As budding maestros of the sonic about-turn, it should come as no surprise that Women don't have vaginas – they're a Canadian quartet comprising brothers Patrick and Matthew Flegel, Michael Wallace and Christopher Reimer. Nor is their moniker the snickering indication of sexual preference it might suggest on first inspection: on the cover of their eponymous debut, the legend is superimposed strikingly onto an image of a throng of Japanese workers engaged in a bout of mass exercise. It's ambiguous and more than a little sinister.

Which is Women all over, come to think of it – ambiguous, and a little sinister. It's in the absent-minded throttle of 'Lawncare', an unlikely amalgamation of Panda Bear's colours-run psych and the mathy guitar lines of Battles, backed by a sore as hell-sounding backbeat that's like a locomotive with the driver asleep at the coal-face.

But if there's a moment which most elegantly sums Women's latent identity it's the ambitious transition between 'Woodbine' and 'Black Rice', which together function as a sort of cumulative centrepiece and a look-what-we-can-get-away-with raising of the index finger. The former is a three-and-a-half minute burst of spectral noise like the aural after-image of an especially remorseless Sunn O))) concert.
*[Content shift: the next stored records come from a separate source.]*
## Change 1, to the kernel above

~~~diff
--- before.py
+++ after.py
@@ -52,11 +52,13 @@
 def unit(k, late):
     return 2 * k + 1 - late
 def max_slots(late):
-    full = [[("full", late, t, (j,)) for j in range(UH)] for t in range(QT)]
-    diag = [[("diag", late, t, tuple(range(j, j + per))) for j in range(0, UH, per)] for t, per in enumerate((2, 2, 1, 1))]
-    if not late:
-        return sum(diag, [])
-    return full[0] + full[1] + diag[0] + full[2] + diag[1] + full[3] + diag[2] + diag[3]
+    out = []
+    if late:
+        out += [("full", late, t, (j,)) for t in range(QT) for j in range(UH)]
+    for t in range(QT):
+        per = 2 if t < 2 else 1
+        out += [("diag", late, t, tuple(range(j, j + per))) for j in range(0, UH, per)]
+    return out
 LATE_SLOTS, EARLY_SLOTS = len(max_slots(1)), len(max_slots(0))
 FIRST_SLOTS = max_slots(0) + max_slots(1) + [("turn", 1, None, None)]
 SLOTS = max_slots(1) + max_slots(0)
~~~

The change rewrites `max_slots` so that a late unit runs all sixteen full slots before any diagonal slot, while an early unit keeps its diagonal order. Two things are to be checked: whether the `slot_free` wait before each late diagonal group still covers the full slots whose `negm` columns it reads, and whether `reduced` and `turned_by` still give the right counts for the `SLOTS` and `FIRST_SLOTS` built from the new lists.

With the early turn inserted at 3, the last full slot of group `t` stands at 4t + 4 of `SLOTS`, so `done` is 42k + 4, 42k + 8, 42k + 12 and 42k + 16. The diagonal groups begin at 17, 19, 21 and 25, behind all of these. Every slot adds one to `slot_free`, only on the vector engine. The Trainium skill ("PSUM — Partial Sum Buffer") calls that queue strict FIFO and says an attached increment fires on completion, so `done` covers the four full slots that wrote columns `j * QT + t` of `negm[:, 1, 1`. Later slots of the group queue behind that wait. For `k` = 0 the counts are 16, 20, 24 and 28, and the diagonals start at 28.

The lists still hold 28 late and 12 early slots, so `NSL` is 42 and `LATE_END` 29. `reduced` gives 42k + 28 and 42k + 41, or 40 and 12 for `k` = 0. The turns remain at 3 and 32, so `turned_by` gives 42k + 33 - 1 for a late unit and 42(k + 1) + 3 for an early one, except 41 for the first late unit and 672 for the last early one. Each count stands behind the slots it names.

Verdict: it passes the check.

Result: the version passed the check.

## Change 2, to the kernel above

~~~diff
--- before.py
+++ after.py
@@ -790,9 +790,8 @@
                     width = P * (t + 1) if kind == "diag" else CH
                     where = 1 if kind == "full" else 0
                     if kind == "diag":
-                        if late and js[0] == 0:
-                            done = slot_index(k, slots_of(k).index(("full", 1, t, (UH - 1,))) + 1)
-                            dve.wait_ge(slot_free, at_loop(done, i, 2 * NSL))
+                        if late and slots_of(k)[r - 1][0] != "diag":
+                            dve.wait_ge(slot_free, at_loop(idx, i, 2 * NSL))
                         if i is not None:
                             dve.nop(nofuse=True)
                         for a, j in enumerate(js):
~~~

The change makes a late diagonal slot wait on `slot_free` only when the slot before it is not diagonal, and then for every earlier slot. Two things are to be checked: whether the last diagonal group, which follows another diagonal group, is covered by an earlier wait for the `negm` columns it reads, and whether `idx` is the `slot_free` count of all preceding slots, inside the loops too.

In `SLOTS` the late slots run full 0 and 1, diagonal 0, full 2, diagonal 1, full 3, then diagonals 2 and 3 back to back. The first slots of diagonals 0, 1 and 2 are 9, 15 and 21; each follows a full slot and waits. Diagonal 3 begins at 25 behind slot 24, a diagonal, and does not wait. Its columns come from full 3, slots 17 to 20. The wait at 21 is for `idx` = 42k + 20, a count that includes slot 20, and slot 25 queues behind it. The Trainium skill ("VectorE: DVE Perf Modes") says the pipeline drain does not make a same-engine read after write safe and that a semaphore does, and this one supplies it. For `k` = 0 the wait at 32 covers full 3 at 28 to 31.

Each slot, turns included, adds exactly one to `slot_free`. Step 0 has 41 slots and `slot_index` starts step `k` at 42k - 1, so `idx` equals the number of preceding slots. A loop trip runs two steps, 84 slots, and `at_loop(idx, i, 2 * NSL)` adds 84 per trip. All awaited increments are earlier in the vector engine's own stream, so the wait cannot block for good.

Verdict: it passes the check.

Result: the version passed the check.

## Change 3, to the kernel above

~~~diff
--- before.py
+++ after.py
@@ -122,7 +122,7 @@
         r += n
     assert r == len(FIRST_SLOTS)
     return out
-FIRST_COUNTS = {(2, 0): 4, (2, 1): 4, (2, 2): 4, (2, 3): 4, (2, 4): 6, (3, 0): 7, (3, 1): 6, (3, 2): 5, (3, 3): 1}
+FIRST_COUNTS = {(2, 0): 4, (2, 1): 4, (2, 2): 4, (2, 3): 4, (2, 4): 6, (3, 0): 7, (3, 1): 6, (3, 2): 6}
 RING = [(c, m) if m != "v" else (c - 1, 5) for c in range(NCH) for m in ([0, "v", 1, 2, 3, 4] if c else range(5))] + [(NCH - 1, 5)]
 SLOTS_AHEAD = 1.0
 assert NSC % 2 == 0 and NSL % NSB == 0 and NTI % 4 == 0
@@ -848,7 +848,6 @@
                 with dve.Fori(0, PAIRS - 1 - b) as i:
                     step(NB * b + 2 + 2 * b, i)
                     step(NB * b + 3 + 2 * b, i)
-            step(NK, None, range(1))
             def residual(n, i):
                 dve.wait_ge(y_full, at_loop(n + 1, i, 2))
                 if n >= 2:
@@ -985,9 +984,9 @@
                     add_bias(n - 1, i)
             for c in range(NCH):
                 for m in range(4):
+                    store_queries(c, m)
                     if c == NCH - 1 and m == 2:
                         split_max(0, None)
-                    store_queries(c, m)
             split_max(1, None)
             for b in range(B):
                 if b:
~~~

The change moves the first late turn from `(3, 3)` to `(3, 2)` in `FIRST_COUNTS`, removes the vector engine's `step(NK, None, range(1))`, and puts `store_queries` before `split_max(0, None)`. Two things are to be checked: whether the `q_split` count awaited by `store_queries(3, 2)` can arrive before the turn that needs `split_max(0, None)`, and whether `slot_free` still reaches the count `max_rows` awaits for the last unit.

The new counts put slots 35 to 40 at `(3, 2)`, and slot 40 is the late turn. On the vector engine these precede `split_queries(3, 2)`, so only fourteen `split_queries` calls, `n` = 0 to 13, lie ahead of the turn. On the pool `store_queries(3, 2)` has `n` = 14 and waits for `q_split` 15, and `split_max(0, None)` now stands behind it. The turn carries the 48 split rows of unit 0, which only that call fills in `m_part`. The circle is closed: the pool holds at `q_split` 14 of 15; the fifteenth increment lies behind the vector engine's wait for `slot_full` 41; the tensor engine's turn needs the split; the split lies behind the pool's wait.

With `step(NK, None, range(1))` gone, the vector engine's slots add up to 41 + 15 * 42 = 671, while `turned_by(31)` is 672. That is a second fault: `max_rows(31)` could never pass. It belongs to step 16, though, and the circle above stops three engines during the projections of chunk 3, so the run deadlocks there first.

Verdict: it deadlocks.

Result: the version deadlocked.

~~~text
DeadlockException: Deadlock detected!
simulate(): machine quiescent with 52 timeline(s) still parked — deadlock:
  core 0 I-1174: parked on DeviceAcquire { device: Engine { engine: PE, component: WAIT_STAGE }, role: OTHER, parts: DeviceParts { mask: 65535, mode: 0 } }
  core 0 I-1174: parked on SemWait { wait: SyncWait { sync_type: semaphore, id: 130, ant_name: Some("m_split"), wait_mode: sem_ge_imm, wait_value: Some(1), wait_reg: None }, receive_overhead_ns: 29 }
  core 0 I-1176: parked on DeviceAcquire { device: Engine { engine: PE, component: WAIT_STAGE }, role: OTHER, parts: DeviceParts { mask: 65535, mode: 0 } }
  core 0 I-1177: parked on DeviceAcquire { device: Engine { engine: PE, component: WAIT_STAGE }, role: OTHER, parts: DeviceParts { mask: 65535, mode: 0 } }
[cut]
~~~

It's like sunrise at thirty thousand feet; as entrancingly beautiful as it is a little bit sick-making, and it segues audaciously into the record's purest pop moment in 'Black Rice'. The latter is an overt nod to the Beach Boys, no doubt, but sounds drowsy and suburbanite next to Brian Wilson's three-minute ecstasies. Did we mention sinister already?

In spite of the bleary lo-fi scuff that permeates thanks to Sub Pop signee Chad Van Gaalen's helming of production duties, there's plenty more evidence of a precise craftsmanship at work here, from 'Group Transport Hall''s coiled acoustic vignette to 'Upstairs'' clockwork, contrapuntal flair which manages to evoke Sonic Youth at their most chiming and well-behaved and the skilful arrangements of '60s psych masters The Zombies in the same breath.

A brace of noisier numbers at the end stand out as the only half-cocked moments but for the most part, Women sparkle like the shiny thing you picked up off the pavement as a kid only for your parent's eyes to widen in horror as you presented it proudly to them. Best of all, it feels like we're not even close to discovering where Women's true intentions lie yet, but from the tightly-wound pleasures of this jam-studded debut, it seems there isn't a great deal they can't do.